通算成績(実働18年)138勝153敗106セーブ、防御率3.58、1806奪三振。シーズンMVP1回(1991)最多勝1回(1991)最優秀防御率1回(1991)ベストナイン1回(1991)沢村賞1回(1991)最多完封1回(1999)

数々の伝説


 @鮮烈なデビュー

 1990年4月12日、新人の佐々岡は、鮮烈なデビューを果たす。1軍初登板が敵地横浜スタジアムでの先発という抜擢を受ける。佐々岡は、1回に1点を奪われながらも、2回以降は立ち直って大洋打線を抑えていく。
 味方打線は、6回までに10点を取る猛攻を見せ、佐々岡も7回に1点を失ったものの、9回を8安打5奪三振2失点に抑える好投によって、10−2で圧勝する。佐々岡は、ルーキーとは思えないほどの落ち着いたマウンドさばきで、初登板初先発初完投勝利を挙げたのである。


 A17試合連続セーブポイント

 1990年、佐々岡は、初登板初先発でデビューを果たしたが、その後、チーム事情によってリリーフに回る。
 佐々岡は、リリーフでも新人らしからぬマウンドさばきで好投に好投を重ね、7月31日には守護神として13試合連続セーブポイントの日本新記録を樹立する。さらに、そこから4試合連続でセーブポイントを挙げ、17試合連続セーブポイントまで伸ばした。
 当時の守護神は、1イニングだけでなく2イニング、3イニングと投げることもよくあり、その中での17試合連続セーブポイントは驚異的な記録であった。


 Bまさかのサヨナラ本塁打

 1990年8月14日、広島×中日戦で3−1の9回表に登板した佐々岡は、2点を奪われて同点にされてしまう。
 9回裏1死、広島は、延長戦を想定して佐々岡を打席に送る。自らが打たれて同点に追いつかれていた佐々岡は、何とかしなければとの思いから、中日の守護神郭源治の直球をフルスイングすると、振り遅れながらも打球は舞い上がり、ライトスタンドに吸い込まれていった。
 佐々岡にとっては、プロ生活で2本しか放っていない本塁打のうちの1本が劇的なサヨナラ本塁打となった。


 C広島をリーグ優勝に導いてシーズンMVP

 プロ1年目から超一流の成績を残した佐々岡は、2年目に更なる進化を遂げる。
 佐々岡は、先発ローテーションの中心として33試合に登板し、17勝9敗、防御率2.44、213奪三振、13完投という驚異的な成績を残したのである。
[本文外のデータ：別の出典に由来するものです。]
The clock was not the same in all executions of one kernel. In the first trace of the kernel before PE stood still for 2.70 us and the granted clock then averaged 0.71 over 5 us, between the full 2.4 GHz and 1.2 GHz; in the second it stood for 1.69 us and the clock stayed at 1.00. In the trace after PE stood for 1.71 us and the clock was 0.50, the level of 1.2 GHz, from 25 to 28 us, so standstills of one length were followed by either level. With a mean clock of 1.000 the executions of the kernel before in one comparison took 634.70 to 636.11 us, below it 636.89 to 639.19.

広島は、他にも川口和久、北別府学、大野豊といった投手陣が充実し、投手を中心とした守りの野球で、中日に3ゲーム差を付けてリーグ優勝を果たす。
 佐々岡は、最多勝、最優秀防御率のタイトルを獲得し、リーグ優勝の立役者となったことが評価され、沢村賞、ベストナイン、そして、シーズンMVPに選出された。
 広島にとっては、このリーグ優勝が20世紀最後の優勝となった。


 D5日連続セーブ

 1996年6月26日の中日戦で7−5の8回から登板した佐々岡は、2回を無失点に抑えてセーブを挙げる。翌日の中日戦でも9回表に7−6と逆転した直後の9回裏に登板し、1回を無失点に抑えてセーブを挙げる。
 そして、6月28日の巨人戦では9回表に7−1から7−5に詰め寄られて急遽登板して無失点に抑えてセーブを挙げると、翌日の巨人戦には5−4の9回表に登板して無失点に抑えて4日連続セーブを挙げる。
 さらに、6月30日の巨人戦では8−7の9回表に登板して無失点に抑えて5日連続セーブを挙げた。これは、当時の日本記録だった。


 Eノーヒットノーラン

 1999年5月8日、中日戦に先発した佐々岡は、緩急をつけたピッチングで中日打線を完璧に抑え込んでいく。2回裏に2点を先制してもらい、4回表には死球でランナーを出すものの、素早いけん制で刺し、7回裏に2点の追加点をもらって4−0となった。
 9回には内野のエラーにより1死1塁となったが、佐々岡は、簡単に併殺打で切り抜けて史上67人目となるノーヒットノーランを達成した。
 この日、佐々岡が許したランナーは、死球1人とエラー2人の3人で、6奪三振、103球、無四球のノーヒットノーラン達成だった。


 F通算100勝100セーブ

 佐々岡は、2000年6月16日、横浜戦に先発し、完封勝利を挙げてプロ野球史上115人目となる通算100勝を達成する。
 そして、2003年9月14日、広島×横浜戦で9回表に守護神として登板し、1回を無失点に抑えてセーブを挙げ、史上16人目となる通算100セーブを達成する。
 通算100勝100セーブを達成したのは、史上6人目の快挙だった。
 さらに、2006年5月4日のヤクルト×広島戦では、6回無失点に抑えて先発として通算100勝を達成する。先発で100勝以上を挙げながら、100セーブ以上を達成したのは、江夏豊に次いで史上2人目の快挙だった。


 G一度も大きな故障をせず17年連続20試合以上登板

 佐々岡は、プロ入りした1年目に先発と抑えで44試合に登板したが、その後も、毎年安定して多くの試合に投げている。1994年から1996年まで3年連続40試合以上登板した他、プロ1年目の1990年から2006年まで17年連続20試合以上登板を果たしている。
 つまり、佐々岡は、プロ入りから2007年の引退まで一度も大きな故障をしたことがなく、毎年1軍で投げ続けて広島の大黒柱として貢献してきた。佐々岡は、投げ込みを中心とした猛練習で体を鍛え上げ、キャンプでも1日300球以上の投げ込みをよく行っていたが、それでも全く故障しなかったという。